Chapter 1 — Overview
Chapter 1 — Overview
1.1 Background
Legacy lease accounting guidance under U.S. GAAP and IFRS® Accounting
Standards was often criticized as being too reliant on bright lines
and subjective judgments. Many believe that such reliance
historically led entities to account for economically similar
transactions differently and has presented opportunities for
entities to structure transactions to achieve a desired accounting
effect. Such criticism prompted the SEC — in its 2005 report on
off-balance-sheet arrangements — to recommend that the FASB
undertake a project on lease accounting. The FASB and International
Accounting Standards Board (IASB®) added lease accounting
to their agendas in 2006 as part of their Memorandum of
Understanding to work toward convergence.

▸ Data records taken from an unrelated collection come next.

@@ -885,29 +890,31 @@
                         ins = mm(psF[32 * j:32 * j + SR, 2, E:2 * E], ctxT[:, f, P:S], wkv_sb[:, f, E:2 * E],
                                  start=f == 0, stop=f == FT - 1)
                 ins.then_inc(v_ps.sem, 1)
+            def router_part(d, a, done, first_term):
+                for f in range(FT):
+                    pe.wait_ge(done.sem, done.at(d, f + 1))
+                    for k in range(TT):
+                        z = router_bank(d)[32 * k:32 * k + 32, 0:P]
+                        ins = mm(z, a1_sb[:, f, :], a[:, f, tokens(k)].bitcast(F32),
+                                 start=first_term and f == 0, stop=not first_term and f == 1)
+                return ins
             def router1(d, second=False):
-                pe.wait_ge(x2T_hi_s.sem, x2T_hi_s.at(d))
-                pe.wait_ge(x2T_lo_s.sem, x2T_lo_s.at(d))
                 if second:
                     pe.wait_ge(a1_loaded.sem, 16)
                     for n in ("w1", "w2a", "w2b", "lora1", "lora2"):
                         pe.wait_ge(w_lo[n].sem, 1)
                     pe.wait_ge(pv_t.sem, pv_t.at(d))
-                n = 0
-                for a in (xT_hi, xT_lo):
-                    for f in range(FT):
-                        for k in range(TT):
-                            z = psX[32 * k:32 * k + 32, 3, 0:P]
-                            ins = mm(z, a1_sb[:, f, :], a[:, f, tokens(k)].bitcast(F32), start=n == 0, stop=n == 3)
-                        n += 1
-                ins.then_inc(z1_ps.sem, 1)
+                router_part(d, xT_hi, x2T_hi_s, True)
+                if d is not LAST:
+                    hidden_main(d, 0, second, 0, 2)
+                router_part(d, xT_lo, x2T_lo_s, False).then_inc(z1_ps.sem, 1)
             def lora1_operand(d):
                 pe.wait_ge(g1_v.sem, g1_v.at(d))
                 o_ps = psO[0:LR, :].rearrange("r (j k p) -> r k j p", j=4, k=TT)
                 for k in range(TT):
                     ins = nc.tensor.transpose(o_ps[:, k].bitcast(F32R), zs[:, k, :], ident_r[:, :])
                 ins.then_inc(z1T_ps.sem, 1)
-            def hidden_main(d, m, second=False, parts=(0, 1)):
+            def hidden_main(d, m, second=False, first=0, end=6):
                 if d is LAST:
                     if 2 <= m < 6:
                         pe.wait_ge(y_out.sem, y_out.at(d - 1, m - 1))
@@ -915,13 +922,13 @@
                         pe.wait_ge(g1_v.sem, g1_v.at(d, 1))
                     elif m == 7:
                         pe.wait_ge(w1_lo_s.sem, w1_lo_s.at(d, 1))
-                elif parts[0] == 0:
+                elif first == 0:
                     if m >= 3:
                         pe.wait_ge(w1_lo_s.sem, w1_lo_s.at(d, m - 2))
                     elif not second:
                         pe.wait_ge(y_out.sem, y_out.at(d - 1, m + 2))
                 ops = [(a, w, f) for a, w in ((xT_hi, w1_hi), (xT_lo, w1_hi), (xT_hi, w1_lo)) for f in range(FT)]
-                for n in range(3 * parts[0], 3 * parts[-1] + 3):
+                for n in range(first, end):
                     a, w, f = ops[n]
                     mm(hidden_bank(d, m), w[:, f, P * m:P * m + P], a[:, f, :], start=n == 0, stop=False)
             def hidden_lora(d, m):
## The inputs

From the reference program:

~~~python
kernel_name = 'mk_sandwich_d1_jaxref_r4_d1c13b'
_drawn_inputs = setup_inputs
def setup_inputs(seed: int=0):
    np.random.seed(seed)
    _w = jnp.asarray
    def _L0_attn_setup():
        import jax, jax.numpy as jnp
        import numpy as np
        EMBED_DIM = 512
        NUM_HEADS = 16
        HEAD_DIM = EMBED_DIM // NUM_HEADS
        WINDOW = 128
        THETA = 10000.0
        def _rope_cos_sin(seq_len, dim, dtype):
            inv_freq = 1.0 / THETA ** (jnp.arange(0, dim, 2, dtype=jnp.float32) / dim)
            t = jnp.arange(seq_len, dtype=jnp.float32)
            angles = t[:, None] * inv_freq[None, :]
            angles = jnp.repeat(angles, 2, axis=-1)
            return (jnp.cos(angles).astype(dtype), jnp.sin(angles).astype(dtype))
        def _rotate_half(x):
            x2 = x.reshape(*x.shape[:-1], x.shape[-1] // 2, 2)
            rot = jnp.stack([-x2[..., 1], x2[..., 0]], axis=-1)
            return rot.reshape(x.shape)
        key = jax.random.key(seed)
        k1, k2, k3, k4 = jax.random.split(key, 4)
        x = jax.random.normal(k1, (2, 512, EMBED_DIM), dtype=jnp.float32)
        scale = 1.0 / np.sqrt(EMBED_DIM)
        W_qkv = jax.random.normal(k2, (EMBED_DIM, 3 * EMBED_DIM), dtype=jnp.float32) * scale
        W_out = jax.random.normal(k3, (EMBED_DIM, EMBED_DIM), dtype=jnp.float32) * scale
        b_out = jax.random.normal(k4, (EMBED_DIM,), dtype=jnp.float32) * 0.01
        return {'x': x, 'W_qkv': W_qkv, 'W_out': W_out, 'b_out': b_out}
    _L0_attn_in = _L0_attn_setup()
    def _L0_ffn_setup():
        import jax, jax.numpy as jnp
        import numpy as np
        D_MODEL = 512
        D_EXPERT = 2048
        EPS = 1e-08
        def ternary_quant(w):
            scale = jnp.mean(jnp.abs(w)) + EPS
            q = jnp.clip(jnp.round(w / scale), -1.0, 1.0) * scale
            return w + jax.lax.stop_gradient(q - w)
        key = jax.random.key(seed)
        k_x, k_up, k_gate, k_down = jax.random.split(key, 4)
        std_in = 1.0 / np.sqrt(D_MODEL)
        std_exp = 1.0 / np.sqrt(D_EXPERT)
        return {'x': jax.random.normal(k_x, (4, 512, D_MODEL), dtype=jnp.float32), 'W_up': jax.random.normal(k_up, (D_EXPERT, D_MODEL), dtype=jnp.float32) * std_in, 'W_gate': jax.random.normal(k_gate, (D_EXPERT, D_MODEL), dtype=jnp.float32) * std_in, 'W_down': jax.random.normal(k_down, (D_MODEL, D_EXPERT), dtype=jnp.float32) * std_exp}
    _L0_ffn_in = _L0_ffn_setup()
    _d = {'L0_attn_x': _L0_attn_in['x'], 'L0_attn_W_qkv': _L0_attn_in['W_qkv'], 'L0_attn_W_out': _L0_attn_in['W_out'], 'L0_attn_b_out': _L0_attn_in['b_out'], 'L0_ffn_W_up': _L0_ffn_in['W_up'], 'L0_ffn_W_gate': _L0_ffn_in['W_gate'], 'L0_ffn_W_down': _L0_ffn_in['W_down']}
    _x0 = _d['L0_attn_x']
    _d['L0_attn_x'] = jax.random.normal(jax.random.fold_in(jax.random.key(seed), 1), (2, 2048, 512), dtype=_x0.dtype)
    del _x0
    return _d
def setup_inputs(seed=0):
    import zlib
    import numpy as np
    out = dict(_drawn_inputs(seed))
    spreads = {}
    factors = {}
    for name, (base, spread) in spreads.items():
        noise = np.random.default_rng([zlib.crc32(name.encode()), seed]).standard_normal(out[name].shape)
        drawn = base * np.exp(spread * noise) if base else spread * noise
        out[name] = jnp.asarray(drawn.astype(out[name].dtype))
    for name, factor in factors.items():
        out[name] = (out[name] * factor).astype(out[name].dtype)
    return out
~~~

The primary objective of the leases project was to address off-balance-sheet financing concerns related to lessees’ operating leases. However, it proved to be no small task to develop an approach under which all operating leases must be recorded on the balance sheet. During the process, the FASB and IASB had to grapple with questions such as (1) whether an arrangement is a service or a lease, (2) what amounts should be initially recorded on the lessee’s balance sheet for the arrangement, (3) how to reflect the effects of leases in the lessee’s statement of comprehensive income (a point on which the FASB and IASB were unable to converge), and (4) how to apply the resulting accounting in a cost-effective manner.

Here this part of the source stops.